Sonic Memories
Observation: When you hear something for the second time, your mind returns to 'memory landmarks' set on first hearing, and are automatically recalled on second review. Try this yourself: listen to a program with a mobile audio device, such as a podcast, while taking a walk or traveling somewhere. Play the program a second time, and you will recall locations (encoded visual memories) directly associated with various parts of the program. These landmarks tend to fade over time, but if emotionally charged at time of encoding, may become more salient, especially if repeated along the same path. This could be useful for developing memory capacity in general, or for modifying memories by listening to something in specific places, then listening to it again to recall the memories. Apparently places are the 'adhesive' for sonic memory, and could be useful in changing unwanted memories by replacing them with new ones through the process of binding them with specific places.
8/30/2024:
Our experience of the world is spatiotemporal; there are 'place' cells mapped in the hippocampus, and are associated with memory. Audio books will do this, whereas paper books, even though they invoke place in the imagination, don't get replayed in the brain when read again.) Virtual environments are like books read while traveling; it doesn't imprint your memory of the place where you were reading it. If stationary, a virtual experience probably will not invoke place memory.
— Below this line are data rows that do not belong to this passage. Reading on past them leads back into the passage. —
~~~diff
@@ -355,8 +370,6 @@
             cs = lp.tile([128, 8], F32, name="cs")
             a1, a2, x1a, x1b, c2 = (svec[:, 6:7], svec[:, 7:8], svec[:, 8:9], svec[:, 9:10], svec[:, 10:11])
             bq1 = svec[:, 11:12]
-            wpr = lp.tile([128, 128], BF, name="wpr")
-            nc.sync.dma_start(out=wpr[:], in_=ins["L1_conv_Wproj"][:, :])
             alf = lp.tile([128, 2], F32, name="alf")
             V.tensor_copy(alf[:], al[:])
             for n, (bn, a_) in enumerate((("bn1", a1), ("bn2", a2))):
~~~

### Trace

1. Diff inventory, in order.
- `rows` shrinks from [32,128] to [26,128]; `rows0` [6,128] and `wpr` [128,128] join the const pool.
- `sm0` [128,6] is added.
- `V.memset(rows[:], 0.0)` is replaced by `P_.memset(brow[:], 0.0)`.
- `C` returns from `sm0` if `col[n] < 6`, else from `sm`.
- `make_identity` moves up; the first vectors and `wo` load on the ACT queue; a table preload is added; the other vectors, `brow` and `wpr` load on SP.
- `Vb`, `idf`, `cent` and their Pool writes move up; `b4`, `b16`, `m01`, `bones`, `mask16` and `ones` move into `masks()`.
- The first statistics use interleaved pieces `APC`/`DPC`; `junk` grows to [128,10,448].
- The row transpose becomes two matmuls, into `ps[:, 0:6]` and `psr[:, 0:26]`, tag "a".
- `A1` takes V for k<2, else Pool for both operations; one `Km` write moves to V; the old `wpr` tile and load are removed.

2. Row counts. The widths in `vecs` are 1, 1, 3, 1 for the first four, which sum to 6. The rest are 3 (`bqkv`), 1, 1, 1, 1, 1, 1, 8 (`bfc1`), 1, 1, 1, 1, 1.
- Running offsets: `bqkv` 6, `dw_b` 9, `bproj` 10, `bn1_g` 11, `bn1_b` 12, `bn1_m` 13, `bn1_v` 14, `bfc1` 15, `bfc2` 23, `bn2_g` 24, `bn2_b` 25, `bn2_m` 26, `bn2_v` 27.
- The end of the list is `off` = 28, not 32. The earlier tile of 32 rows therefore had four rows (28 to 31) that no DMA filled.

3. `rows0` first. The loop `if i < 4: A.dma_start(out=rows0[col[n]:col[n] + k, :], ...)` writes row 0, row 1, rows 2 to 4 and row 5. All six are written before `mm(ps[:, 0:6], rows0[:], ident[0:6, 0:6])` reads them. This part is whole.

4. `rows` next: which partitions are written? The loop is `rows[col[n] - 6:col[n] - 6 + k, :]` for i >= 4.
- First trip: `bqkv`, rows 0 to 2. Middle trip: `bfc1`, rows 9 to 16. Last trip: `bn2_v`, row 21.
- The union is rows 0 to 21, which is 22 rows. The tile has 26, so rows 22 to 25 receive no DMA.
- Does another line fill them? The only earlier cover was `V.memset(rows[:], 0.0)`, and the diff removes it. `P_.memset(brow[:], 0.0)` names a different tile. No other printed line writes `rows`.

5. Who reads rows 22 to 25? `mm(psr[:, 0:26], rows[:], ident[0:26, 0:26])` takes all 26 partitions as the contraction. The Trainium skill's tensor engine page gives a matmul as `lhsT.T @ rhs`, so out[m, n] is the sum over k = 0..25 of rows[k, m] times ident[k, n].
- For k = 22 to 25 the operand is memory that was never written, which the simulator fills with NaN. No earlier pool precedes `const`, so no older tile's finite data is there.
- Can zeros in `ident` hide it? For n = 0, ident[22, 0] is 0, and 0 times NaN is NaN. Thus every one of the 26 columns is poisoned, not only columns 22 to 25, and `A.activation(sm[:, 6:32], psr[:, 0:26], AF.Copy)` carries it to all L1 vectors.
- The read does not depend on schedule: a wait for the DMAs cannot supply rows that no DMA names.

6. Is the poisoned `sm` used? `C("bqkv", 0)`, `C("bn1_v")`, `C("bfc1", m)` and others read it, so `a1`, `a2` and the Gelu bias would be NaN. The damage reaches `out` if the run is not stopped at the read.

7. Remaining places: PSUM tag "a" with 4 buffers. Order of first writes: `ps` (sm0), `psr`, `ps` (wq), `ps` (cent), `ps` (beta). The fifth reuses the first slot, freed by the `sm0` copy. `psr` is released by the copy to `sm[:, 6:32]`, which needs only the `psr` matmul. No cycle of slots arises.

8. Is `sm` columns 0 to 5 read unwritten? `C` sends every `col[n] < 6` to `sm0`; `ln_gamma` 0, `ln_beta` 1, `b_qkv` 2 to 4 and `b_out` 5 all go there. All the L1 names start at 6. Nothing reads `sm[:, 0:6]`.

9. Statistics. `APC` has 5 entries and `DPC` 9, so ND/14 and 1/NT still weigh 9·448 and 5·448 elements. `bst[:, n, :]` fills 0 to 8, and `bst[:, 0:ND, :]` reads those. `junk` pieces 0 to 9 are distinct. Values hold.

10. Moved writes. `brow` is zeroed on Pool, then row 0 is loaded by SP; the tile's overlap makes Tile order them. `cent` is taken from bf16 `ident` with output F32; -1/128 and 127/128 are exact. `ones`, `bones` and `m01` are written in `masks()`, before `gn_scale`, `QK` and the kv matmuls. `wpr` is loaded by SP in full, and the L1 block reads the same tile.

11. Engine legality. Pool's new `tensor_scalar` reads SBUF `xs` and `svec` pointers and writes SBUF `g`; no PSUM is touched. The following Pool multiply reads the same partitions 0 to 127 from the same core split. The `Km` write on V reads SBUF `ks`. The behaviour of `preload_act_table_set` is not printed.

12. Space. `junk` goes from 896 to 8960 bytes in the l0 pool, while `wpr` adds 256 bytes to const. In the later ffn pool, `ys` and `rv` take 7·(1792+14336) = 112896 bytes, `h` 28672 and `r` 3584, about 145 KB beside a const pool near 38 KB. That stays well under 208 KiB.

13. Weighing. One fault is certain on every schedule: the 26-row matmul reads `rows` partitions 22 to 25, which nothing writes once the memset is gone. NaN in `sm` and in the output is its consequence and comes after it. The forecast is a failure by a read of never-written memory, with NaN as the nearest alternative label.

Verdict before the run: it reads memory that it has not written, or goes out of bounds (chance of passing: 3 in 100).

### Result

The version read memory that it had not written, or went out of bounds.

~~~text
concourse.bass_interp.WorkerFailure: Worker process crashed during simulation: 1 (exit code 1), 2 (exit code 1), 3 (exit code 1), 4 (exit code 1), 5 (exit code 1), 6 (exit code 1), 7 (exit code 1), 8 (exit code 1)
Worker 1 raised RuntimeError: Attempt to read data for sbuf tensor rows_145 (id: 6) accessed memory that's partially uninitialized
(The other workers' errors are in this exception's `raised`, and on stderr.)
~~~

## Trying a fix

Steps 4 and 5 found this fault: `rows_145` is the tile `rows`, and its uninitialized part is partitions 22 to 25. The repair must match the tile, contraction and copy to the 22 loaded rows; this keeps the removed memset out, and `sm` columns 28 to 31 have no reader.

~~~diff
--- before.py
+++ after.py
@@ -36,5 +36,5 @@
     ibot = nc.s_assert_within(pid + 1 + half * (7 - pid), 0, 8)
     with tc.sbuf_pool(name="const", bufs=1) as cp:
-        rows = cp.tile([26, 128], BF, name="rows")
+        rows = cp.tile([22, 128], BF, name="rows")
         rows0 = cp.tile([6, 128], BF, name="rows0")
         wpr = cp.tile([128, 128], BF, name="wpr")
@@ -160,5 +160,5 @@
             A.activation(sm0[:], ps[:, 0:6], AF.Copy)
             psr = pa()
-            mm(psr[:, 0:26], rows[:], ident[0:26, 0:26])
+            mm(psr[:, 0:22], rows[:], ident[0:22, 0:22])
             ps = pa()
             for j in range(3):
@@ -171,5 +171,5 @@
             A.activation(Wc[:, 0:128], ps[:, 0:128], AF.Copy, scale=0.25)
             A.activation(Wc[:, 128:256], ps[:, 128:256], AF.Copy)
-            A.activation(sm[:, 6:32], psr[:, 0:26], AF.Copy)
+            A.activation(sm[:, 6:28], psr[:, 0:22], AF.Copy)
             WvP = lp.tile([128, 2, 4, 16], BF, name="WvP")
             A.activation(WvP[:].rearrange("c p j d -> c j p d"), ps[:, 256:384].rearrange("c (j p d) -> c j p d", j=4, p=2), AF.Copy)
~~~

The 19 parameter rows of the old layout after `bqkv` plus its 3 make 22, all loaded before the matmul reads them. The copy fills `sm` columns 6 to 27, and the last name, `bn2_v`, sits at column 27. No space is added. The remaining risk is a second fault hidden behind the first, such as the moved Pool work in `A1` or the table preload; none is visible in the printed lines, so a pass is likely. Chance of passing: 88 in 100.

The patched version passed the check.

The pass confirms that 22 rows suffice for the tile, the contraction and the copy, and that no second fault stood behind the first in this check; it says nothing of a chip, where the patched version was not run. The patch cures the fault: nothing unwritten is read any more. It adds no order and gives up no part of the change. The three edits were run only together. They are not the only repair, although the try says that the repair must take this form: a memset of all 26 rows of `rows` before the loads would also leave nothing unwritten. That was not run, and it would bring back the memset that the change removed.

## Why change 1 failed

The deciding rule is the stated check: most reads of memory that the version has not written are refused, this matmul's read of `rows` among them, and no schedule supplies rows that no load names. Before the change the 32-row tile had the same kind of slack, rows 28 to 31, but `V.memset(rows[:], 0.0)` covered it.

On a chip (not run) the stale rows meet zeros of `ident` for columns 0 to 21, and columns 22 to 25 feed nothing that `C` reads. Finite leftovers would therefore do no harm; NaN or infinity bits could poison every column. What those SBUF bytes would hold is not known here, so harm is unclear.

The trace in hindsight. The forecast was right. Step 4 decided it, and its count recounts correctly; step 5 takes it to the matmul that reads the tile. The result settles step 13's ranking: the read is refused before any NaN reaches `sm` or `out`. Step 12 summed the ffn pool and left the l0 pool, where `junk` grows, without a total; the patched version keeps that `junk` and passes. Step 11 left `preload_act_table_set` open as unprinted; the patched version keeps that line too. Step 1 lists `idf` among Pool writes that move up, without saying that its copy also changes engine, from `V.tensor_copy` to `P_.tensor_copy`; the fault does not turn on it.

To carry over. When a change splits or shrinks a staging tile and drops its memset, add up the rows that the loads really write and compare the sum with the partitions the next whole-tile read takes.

"Two kinds of cells appear to create the mental map: place cells and grid cells. Place cells were first reported in 1970 by neuroscientist John O'Keefe. They're a dense array of cells in the limbic system that have a large number of connections with nearby parts of the brain. Each place cell seems to be programmed to fire at a high rate when the rat is at a specific location. If the rat changes location, another place cell starts to fire." (The Lost Art of Finding Our Way)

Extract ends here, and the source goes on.